While shopping for wedding florists recently I stumbled upon a shop in Encinitas which offered some unexpected surprises. At Twigs by Teri, located just inside the Sunshine Gardens Nursery area you’ll find among the buds and blossoms tiny pieces of Victorian lawn furniture. Lining the shelves are miniture bird baths, gazebos, picnic tables, even candelabras and bell jars. When I asked the shop owner, Teri Brand what these were for, she explained cheerfully “for your faerie garden!”

At the time, I myself could not boast to having said faerie garden. Mrs. Brand then told me about the class offered by her store, which teaches prospective faerie keepers how to set up their own little nook for the wee folk.
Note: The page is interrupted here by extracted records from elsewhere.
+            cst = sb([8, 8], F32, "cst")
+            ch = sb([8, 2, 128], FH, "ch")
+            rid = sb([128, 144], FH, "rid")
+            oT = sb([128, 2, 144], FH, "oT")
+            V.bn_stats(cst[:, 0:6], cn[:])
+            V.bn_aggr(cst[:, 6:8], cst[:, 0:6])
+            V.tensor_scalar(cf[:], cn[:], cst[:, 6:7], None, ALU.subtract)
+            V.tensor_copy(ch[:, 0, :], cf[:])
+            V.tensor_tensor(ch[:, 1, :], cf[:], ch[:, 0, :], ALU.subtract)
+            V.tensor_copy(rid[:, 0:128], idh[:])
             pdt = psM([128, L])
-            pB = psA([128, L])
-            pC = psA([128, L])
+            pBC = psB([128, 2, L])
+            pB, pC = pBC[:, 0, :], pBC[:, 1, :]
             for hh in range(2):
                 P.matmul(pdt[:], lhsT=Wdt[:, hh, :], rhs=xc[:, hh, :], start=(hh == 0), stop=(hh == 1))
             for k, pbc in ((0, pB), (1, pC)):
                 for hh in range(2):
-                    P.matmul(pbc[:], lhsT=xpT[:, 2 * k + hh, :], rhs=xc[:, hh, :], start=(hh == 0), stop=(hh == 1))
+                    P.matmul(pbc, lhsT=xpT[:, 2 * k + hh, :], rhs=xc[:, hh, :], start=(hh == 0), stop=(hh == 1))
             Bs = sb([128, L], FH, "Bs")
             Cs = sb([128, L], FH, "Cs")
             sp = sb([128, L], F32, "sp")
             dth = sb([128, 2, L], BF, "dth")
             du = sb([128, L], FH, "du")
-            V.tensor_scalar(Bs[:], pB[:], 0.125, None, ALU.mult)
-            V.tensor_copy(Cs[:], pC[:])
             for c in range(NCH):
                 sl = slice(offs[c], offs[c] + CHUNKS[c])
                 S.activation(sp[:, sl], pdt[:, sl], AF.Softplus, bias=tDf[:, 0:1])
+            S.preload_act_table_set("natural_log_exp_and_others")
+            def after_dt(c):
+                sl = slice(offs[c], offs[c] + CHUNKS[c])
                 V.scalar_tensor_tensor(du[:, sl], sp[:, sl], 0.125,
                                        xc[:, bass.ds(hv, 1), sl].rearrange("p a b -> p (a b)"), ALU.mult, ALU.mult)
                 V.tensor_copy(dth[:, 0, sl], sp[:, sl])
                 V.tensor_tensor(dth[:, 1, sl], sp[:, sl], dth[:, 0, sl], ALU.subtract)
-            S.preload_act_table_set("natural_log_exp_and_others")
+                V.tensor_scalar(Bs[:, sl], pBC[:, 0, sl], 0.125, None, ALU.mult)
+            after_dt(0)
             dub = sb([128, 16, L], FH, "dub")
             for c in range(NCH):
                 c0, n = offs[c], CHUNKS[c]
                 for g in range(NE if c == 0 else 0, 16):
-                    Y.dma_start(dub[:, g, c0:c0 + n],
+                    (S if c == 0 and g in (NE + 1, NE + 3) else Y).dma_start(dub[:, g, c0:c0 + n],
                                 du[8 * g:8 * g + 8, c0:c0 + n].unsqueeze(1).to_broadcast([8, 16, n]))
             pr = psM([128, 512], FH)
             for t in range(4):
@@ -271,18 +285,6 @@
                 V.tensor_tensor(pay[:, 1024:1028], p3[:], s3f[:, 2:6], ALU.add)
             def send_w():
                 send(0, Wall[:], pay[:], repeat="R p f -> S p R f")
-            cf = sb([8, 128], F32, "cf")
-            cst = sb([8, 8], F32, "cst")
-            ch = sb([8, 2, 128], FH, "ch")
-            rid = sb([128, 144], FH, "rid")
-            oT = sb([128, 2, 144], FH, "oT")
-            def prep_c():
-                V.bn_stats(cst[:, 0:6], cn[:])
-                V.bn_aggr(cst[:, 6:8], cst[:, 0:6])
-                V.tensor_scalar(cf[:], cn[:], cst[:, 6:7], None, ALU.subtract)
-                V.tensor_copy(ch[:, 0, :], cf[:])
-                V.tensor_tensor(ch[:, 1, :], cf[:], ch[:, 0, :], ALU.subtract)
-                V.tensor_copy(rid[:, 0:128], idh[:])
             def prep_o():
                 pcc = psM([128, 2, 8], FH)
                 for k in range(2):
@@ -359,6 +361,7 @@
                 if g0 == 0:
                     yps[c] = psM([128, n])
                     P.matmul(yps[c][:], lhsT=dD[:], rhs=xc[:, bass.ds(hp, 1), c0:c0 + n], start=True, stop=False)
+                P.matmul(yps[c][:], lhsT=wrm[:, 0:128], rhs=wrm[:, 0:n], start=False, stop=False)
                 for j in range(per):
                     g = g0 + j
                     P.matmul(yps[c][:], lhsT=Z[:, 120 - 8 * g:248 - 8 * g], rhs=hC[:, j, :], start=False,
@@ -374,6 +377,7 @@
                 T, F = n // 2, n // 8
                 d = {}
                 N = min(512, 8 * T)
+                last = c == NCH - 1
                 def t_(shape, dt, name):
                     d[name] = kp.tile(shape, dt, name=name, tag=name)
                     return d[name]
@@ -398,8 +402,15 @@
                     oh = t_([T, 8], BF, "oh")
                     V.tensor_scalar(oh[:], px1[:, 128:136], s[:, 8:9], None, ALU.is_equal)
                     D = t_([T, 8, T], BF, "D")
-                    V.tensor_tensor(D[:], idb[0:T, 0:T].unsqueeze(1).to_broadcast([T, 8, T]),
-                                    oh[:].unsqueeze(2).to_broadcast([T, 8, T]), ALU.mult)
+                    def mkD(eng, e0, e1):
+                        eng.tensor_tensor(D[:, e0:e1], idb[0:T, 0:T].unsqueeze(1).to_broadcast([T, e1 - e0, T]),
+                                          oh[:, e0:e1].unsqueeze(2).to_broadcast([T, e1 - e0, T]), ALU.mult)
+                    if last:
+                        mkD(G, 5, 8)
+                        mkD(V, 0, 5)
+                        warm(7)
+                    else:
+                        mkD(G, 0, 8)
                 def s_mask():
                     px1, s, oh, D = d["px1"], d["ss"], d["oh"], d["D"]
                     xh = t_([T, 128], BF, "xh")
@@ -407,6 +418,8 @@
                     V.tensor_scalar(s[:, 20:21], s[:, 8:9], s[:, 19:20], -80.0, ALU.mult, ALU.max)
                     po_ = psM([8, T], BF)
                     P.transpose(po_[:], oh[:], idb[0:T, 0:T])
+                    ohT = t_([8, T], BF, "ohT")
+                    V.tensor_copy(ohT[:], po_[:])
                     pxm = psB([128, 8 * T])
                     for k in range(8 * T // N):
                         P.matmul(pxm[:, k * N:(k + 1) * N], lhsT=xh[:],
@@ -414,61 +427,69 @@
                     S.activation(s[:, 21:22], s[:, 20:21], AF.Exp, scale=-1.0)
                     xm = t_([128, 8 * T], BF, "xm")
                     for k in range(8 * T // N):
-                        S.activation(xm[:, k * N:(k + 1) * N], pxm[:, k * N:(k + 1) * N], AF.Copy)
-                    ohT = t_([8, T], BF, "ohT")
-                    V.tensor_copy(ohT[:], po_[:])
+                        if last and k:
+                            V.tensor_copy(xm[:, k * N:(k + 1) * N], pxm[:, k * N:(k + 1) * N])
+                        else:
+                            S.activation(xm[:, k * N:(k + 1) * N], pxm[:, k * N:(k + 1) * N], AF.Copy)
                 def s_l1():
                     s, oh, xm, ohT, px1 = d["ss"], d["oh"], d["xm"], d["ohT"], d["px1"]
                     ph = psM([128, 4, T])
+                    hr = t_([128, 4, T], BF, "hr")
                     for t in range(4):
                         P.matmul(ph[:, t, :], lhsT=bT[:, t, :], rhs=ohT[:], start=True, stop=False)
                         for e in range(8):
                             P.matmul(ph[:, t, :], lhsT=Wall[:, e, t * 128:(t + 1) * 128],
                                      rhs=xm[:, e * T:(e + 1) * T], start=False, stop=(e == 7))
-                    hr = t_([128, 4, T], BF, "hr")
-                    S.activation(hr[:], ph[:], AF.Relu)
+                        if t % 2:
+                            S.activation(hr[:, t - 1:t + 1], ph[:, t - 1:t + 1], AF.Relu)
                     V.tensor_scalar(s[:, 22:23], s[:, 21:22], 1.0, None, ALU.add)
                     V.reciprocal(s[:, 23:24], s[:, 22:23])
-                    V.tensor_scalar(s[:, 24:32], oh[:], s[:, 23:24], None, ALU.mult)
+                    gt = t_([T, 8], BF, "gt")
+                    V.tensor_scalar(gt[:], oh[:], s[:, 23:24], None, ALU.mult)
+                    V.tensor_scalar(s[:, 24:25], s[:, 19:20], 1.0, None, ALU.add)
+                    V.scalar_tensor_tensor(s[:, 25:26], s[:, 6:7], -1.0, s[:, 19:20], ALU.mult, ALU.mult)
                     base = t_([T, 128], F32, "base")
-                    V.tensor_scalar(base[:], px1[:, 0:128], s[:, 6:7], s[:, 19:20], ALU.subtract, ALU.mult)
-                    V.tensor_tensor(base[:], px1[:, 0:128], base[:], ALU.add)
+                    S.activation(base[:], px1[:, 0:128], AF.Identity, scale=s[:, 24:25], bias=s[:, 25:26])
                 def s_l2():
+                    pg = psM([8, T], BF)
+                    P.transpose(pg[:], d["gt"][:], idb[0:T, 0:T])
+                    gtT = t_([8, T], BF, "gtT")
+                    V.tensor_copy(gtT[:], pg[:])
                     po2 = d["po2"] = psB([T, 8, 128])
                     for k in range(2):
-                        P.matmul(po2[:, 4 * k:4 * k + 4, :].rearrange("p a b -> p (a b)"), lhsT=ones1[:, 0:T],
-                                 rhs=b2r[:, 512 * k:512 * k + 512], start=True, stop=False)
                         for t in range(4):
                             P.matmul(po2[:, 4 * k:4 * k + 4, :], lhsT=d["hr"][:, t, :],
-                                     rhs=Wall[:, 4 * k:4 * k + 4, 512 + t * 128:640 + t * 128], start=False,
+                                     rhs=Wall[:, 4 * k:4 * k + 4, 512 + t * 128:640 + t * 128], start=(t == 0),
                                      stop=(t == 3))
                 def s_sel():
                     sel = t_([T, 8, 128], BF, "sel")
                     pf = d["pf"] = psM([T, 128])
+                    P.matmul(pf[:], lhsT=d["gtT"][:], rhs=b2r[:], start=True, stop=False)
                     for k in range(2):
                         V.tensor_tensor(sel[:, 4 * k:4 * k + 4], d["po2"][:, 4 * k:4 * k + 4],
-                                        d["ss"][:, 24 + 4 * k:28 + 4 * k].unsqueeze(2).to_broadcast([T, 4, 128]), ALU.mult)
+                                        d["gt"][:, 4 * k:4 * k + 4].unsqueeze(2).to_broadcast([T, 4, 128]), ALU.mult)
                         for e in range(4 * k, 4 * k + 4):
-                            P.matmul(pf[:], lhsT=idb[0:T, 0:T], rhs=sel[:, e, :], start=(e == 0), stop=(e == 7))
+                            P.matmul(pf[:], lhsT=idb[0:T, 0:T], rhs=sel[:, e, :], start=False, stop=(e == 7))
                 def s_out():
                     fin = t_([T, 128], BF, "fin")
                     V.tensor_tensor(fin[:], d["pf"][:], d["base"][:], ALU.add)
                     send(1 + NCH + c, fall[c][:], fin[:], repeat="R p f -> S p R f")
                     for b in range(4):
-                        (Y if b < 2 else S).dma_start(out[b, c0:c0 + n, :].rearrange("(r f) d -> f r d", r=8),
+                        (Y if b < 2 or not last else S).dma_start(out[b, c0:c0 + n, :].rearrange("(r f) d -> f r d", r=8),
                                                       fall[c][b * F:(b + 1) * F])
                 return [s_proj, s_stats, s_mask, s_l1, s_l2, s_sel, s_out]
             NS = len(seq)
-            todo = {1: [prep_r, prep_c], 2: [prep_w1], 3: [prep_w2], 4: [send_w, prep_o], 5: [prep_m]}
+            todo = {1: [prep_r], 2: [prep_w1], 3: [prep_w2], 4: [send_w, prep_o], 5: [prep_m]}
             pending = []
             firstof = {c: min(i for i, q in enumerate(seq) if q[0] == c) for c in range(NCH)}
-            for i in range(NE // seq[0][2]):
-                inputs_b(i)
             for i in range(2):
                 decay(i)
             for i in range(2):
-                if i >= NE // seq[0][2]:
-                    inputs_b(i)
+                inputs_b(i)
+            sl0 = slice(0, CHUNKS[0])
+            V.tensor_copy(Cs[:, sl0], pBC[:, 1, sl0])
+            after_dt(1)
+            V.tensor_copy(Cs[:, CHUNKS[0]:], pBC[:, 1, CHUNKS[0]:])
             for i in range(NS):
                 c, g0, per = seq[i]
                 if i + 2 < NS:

I decided to attend a class with my fiance, to find out just what faerie gardening was all about.

We arrived at the class promptly a 12:45, and were handed a plastic bin with a baggie of moss, a spray bottle, a plastic spoon, a chopstick and a little tin bird ornament taped to the side. We were then instructed to pick out a container (boxes, flower pots, tin troughs, anything to hold the garden.) We selected a long, basin style tin trough.

Next, we were told to select from an assortment of miniature plants set out on the table. Having a taste for the exotic, we chose a prickly succulent type plant and another called “string of pearls” which looks very much like it’s name suggests.

Our plants in hand, we moved on to select our accessories. There were tiny lawn chairs, park benches, lamp posts, swing sets, nearly anything your heart might desire. We chose an old stone table (which reminded me of the table from C.S. Lewis’s The Lion, The Witch and The Wardrobe) a lamp post (keeping with that same Narnian theme) a candelabra, and a set of bell jars.

With all our pieces at the ready, we began the process.

Without giving away any trade secrets, I can tell you that you want to began by lining your container with plastic, to prevent any leakage when watering. This of course only applies to faerie gardens using living plants, if you chose to work with silk or plastic greenery, this isn’t a concern.

Next, we filled our container with gravel (to hold the plastic down and serve as filler) and a layer of soil, which we patted down till flat.

We used our spoon to dig out two holes where our plants could rest, and added more dirt so that they could get properly nestled in. We used a small paint brush to dust away any excess that spilled over on to the leaves. We gave our plants a few healthy squirts from our spray water bottle, and moistened the dirt, then we were ready to begin placing our decorations.

There really is no wrong way to do a faerie garden. You can place pre-made decoration, or make your own from household items (that’s what a resourceful faerie would do anyway, don’t you think?) For example, a ridged toothpaste cap glued atop a marble or a bead makes an excellent lamp. A pincushion can become a beanbag chair and pizza savers (those three pronged plastic things stuck in the top of delivery pizzas) are just right for patio tables. We laid down a bed of moss for color, and low and behold, we had created our very own faerie refuge.

I went around, looking at other gardens. Many of the guests at this class were young ladies of grade school age, who were absolutely brimming with creativity. Some girls had brought along miniature animals, such as turtles and bunnies to inhabit their gardens. Another actually had a ceramic fairy resting on the side of her pot. The variations of your own faerie garden are limited only by your own imagination.